Figure 3: Large Files Split into File Blocks
Replicating data across many nodes gives Hadoop high availability for storages. In this example, we could lose two data nodes and still be able to read the entire 1 GB file from the remaining nodes. More importantly, replicating the data enables fast query performance. If we have a query that runs over all the data in the file, the master could split that query into eight tasks and distribute the tasks among the data nodes.
Because the master knows which blocks of data are on which servers, it can schedule tasks so that they run on data nodes that have a local copy of the data. This means nodes can execute their tasks by reading from the local disk and save the cost of transferring data over the network. In our example, if the data nodes have sufficient compute power to run two tasks concurrently, our single query over 1 GB of data would be actioned as eight simultaneous tasks, each running more than 128 MB of data.
Hadoop’s ability to split a very large job into many small tasks while those tasks run concurrently is what makes it so powerful—that’s called Massively Parallel Processing (MPP), and it is the basis for querying huge amounts of data and getting the response in a reasonable time.
In order to see how much benefit you get from high concurrency, consider a more realistic example—a query of over 1 TB of data that is split into 256 MB blocks (the block size is one of the many options you can configure in Hadoop).

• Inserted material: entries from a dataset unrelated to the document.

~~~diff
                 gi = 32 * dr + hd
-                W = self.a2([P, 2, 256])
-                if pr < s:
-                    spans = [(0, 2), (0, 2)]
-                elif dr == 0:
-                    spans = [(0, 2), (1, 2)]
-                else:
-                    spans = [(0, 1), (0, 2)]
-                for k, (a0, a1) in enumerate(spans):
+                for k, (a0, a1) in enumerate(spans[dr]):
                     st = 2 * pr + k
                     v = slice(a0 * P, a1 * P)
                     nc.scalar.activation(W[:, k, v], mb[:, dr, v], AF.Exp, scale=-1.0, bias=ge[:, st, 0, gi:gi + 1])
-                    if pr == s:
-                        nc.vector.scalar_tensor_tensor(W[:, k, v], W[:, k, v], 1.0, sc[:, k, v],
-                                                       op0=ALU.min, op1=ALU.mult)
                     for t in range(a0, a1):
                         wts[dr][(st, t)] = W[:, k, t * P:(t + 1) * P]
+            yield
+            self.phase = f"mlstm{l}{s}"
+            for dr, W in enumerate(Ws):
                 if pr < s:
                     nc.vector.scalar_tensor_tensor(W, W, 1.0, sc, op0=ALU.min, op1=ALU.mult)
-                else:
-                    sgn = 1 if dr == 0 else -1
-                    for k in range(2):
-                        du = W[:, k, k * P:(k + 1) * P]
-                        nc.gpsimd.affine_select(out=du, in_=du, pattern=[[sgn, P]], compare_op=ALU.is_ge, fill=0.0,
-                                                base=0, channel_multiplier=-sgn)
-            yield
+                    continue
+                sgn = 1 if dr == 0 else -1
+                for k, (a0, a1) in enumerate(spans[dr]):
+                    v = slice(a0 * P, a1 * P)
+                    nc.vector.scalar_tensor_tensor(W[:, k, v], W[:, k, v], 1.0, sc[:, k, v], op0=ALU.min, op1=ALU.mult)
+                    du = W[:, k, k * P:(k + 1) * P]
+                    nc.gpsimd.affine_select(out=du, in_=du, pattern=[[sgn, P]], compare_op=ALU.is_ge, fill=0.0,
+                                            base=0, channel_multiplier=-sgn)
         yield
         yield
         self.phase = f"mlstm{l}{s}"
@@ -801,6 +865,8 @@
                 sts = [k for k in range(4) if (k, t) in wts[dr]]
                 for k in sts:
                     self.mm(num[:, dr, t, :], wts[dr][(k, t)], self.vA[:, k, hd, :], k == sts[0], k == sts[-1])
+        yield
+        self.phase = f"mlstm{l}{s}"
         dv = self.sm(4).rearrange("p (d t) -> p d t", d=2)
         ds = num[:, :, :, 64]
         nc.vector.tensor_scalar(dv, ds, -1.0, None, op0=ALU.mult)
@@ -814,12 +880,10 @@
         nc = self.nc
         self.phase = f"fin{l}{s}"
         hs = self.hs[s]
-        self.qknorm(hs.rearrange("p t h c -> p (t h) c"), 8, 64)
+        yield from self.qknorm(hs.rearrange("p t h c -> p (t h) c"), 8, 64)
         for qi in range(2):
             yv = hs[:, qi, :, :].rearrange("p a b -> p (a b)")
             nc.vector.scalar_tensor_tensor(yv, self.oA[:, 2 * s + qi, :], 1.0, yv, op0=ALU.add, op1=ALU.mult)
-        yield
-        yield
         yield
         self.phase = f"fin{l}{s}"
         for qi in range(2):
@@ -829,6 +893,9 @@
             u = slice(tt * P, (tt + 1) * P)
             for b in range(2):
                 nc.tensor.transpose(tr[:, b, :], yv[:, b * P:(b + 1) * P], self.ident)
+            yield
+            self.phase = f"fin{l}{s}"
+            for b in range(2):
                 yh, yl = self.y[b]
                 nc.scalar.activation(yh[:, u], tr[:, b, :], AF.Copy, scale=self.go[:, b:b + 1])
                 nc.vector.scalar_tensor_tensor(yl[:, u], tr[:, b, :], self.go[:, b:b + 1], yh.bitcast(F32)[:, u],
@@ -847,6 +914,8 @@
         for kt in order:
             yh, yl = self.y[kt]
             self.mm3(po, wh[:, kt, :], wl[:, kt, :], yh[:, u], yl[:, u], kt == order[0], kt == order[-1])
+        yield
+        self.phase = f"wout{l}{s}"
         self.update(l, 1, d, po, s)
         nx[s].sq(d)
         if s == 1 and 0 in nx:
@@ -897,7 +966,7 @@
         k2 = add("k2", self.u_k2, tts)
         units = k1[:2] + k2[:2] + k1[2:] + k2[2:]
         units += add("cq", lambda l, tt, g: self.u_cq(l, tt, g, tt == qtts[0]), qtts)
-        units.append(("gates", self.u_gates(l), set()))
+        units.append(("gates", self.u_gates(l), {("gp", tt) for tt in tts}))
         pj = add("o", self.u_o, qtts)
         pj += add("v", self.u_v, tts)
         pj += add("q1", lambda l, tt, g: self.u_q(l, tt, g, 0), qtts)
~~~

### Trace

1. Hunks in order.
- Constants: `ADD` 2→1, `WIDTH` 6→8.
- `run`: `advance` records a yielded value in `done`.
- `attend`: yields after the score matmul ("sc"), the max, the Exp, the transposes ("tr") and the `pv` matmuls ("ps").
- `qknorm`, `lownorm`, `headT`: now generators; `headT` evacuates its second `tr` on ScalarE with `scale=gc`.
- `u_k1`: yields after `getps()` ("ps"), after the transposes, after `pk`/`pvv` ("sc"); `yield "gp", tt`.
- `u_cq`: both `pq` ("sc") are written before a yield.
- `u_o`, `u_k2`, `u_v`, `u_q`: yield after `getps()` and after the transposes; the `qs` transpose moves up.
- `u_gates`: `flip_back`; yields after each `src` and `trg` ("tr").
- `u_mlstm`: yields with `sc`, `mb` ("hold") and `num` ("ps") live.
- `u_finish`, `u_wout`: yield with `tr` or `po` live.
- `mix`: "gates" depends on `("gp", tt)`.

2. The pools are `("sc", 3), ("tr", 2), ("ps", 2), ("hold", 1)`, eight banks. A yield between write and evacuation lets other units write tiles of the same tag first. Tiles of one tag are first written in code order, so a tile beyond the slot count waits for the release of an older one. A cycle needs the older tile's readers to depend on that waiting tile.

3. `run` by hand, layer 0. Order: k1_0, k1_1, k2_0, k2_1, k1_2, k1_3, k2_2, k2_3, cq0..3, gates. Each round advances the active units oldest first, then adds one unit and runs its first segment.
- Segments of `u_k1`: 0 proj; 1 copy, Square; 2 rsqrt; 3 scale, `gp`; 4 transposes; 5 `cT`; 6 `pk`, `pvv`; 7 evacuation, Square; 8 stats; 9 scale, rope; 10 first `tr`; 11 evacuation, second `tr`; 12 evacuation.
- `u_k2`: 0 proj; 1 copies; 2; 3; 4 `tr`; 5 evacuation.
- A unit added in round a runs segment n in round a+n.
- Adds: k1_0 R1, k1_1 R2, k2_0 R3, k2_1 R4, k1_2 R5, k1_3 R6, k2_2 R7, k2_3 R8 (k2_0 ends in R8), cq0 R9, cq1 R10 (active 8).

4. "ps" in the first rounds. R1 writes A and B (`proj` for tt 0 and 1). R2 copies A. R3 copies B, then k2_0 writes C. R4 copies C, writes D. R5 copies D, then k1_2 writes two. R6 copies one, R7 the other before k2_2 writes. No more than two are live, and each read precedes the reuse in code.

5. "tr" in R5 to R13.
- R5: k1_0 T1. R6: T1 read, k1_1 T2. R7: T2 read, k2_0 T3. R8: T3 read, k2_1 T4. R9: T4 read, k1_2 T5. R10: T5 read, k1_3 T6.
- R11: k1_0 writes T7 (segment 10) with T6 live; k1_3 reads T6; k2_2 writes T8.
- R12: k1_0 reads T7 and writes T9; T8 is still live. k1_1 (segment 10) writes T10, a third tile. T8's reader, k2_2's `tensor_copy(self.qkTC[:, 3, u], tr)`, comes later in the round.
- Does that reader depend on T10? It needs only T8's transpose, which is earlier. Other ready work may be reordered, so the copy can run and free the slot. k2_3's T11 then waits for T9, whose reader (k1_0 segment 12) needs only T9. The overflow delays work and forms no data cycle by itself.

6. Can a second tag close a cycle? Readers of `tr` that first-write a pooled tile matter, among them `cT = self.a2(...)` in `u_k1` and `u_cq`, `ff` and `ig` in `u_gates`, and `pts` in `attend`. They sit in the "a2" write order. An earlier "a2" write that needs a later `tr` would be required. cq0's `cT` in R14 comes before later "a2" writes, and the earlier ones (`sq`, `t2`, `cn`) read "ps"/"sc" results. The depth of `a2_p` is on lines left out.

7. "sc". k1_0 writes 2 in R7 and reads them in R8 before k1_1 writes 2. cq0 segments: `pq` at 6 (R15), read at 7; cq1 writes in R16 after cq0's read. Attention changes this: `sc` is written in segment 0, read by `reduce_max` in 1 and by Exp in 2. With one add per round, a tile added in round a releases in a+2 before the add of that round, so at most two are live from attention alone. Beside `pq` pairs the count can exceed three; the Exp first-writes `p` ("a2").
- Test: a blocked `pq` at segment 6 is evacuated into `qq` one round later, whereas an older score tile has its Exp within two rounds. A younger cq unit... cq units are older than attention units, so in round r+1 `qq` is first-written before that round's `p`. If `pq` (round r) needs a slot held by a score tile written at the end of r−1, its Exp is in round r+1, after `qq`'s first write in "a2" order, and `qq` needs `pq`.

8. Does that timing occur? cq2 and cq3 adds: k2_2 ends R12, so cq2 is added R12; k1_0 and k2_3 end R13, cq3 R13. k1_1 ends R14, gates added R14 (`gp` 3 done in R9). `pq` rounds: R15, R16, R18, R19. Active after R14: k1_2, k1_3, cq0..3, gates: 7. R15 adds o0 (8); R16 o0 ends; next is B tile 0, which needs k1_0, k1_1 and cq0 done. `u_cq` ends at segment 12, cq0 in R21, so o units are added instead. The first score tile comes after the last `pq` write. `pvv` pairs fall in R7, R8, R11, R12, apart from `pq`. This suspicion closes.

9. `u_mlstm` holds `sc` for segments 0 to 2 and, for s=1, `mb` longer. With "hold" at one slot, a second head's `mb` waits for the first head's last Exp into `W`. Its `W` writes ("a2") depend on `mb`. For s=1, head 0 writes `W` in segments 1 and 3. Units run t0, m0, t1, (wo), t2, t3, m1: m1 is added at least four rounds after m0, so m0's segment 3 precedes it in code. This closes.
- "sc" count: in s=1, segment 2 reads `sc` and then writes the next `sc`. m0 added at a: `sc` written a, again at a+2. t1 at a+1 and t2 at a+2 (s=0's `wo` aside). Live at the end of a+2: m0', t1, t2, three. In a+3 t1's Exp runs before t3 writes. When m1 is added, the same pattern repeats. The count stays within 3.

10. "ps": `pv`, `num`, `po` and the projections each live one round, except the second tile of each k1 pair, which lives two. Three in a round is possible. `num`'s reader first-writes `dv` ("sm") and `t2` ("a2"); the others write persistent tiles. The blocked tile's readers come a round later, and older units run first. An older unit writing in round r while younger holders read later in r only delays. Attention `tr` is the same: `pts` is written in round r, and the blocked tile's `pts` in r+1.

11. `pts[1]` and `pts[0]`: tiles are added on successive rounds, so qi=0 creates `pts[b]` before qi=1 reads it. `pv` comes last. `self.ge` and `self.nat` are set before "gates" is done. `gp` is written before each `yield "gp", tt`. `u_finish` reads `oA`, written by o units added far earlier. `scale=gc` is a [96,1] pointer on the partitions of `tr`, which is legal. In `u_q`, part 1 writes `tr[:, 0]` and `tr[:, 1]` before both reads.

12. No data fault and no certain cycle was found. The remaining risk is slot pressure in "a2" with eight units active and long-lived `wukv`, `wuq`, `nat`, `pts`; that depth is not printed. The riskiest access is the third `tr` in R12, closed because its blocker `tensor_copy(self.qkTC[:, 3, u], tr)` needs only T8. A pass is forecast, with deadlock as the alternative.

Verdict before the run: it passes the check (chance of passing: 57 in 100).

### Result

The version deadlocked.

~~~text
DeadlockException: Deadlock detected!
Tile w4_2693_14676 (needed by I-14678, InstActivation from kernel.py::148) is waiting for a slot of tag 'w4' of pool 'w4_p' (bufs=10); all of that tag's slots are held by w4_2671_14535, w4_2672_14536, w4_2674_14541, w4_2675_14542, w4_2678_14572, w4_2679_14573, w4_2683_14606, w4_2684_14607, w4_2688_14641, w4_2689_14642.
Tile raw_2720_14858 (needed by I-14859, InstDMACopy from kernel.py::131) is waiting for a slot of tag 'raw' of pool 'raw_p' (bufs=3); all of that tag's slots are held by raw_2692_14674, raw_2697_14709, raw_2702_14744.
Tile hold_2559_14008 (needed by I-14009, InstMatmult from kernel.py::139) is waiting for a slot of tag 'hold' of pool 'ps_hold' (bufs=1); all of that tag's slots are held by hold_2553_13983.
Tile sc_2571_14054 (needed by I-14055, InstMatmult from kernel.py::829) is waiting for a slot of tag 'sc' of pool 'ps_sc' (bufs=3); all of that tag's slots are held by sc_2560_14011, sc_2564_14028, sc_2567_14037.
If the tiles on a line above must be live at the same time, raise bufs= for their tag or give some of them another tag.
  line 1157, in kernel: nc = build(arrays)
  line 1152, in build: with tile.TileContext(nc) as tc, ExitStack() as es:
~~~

If Hadoop splits that query into 4,096 tasks and the tasks take about 90 seconds each,the query would take more than 100 hours to complete on a single-node machine.
On a powerful 12-node cluster, the same query would complete in 38 minutes. Table 1 shows how those tasks could be scheduled on different cluster sizes.

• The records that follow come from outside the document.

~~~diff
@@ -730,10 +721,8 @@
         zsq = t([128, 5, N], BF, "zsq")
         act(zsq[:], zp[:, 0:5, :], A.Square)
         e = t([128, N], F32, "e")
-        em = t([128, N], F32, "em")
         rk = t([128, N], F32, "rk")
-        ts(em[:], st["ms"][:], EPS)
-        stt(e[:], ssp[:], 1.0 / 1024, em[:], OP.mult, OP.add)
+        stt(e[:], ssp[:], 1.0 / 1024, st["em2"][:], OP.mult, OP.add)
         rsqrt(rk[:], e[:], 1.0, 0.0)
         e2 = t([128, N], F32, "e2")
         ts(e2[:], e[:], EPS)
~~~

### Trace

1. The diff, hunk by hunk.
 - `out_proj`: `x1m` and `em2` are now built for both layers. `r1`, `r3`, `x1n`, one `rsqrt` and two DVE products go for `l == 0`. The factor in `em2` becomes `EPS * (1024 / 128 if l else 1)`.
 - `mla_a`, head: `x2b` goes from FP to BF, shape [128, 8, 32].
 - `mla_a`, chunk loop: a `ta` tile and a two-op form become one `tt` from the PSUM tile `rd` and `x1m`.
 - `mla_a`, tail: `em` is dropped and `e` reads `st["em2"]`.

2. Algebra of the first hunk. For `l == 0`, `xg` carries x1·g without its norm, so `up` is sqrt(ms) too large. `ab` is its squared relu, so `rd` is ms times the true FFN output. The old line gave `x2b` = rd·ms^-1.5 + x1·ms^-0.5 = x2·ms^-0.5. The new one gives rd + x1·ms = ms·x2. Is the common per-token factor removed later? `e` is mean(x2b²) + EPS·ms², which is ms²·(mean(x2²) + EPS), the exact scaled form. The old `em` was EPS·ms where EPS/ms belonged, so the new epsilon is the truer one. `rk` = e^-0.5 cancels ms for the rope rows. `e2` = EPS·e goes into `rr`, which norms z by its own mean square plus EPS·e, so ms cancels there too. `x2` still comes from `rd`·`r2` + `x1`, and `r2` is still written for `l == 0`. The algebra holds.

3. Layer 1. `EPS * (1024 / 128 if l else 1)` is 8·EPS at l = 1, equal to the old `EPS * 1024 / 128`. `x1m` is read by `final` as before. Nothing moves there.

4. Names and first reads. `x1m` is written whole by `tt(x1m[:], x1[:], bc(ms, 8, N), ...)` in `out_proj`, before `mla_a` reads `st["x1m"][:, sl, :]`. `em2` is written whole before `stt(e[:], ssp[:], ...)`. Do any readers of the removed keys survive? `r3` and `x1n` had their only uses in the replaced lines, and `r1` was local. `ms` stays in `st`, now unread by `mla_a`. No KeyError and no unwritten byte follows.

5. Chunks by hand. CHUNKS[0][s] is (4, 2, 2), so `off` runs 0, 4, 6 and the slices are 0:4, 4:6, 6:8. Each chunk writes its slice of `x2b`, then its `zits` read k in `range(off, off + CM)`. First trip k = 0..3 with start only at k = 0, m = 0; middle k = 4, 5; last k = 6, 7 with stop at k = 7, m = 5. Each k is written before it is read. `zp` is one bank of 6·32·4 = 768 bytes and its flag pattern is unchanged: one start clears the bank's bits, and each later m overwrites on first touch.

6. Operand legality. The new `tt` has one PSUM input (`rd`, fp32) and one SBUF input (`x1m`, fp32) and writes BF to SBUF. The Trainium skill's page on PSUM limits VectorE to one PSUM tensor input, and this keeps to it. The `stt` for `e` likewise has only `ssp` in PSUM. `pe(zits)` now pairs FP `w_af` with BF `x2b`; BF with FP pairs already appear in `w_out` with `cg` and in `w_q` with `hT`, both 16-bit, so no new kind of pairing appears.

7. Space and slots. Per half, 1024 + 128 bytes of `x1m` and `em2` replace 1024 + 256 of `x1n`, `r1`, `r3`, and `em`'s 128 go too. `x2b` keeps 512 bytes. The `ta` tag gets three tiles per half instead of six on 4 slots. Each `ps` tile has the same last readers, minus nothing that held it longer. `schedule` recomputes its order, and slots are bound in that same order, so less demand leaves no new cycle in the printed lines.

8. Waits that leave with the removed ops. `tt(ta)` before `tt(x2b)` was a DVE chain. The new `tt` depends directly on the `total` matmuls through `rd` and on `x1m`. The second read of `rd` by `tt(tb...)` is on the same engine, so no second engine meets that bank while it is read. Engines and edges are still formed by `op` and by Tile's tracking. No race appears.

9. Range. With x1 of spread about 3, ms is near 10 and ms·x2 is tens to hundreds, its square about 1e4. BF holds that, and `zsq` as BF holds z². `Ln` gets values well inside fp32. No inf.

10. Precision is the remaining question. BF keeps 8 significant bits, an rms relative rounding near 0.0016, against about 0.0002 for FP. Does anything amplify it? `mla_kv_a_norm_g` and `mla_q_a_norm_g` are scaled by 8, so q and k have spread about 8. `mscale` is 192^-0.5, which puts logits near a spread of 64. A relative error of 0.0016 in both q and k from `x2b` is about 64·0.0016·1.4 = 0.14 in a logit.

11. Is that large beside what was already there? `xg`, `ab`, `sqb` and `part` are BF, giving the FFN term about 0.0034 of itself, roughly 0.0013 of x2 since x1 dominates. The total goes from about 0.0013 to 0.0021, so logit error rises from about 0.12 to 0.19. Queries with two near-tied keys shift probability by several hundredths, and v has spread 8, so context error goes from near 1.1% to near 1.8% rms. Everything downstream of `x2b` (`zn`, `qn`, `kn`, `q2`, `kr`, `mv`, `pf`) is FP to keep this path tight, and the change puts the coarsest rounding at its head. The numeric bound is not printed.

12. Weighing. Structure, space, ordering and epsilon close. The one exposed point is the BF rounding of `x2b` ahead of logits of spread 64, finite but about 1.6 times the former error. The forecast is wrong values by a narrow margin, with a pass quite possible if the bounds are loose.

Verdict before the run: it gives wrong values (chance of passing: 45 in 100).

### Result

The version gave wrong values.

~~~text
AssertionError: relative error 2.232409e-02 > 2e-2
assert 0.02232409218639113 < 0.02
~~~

Table 1: Compute Time for Hadoop Clusters
Data Nodes | Total CPU Cores | Total Concurrent Tasks | Best Compute Time |
1 | 1 | 1 | 100 hours |
12 | 192 | 160 | 38 minutes |
50 | 1200 | 1000 | 6 minutes |
Hadoop aims for maximum utilization of the cluster when scheduling jobs. Each task is allocated to a single CPU core, which means that allowing for some processor overhead, a cluster with 12 data nodes, each with 16 cores, can run 160 tasks concurrently.
A powerful 50-node cluster can run more than 1000 tasks concurrently, completing our 100-hour query in under six minutes. The more nodes you add, however, the more likely it is that a node will be allocated a task for which it does not locally store the data, which means the average task-completion time will be longer, as nodes read data from other nodes across the network. Hadoop does a good job of minimizing the impact of that, as we'll see in Chapter 4 YARN—Yet Another Resource Negotiator.
This chapter has offered an overview of Hadoop and the concepts of Big Data. Simply having a lot of data doesn't mean you need to use Hadoop, but if you have numerous different types of data that are rapidly multiplying, and if you need to perform complex analytics, Hadoop can be a good fit.
We saw that there are two parts to Hadoop—the distributed file system and the intelligent job scheduler. They work together to provide high availability at the storage level and high parallelism at the compute level, which is how Hadoop enables high-performance Big Data processing without bespoke, enterprise-grade hardware.
Hadoop must understand the nature of the work at hand in order to split and distribute it, which means that in order to query Hadoop, you will need to use set patterns and a specific programming framework. The main pattern is called MapReduce, and map/reduce queries are typically written in Java. In the next chapter, we'll see how to get started with Hadoop and how to write a simple MapReduce program.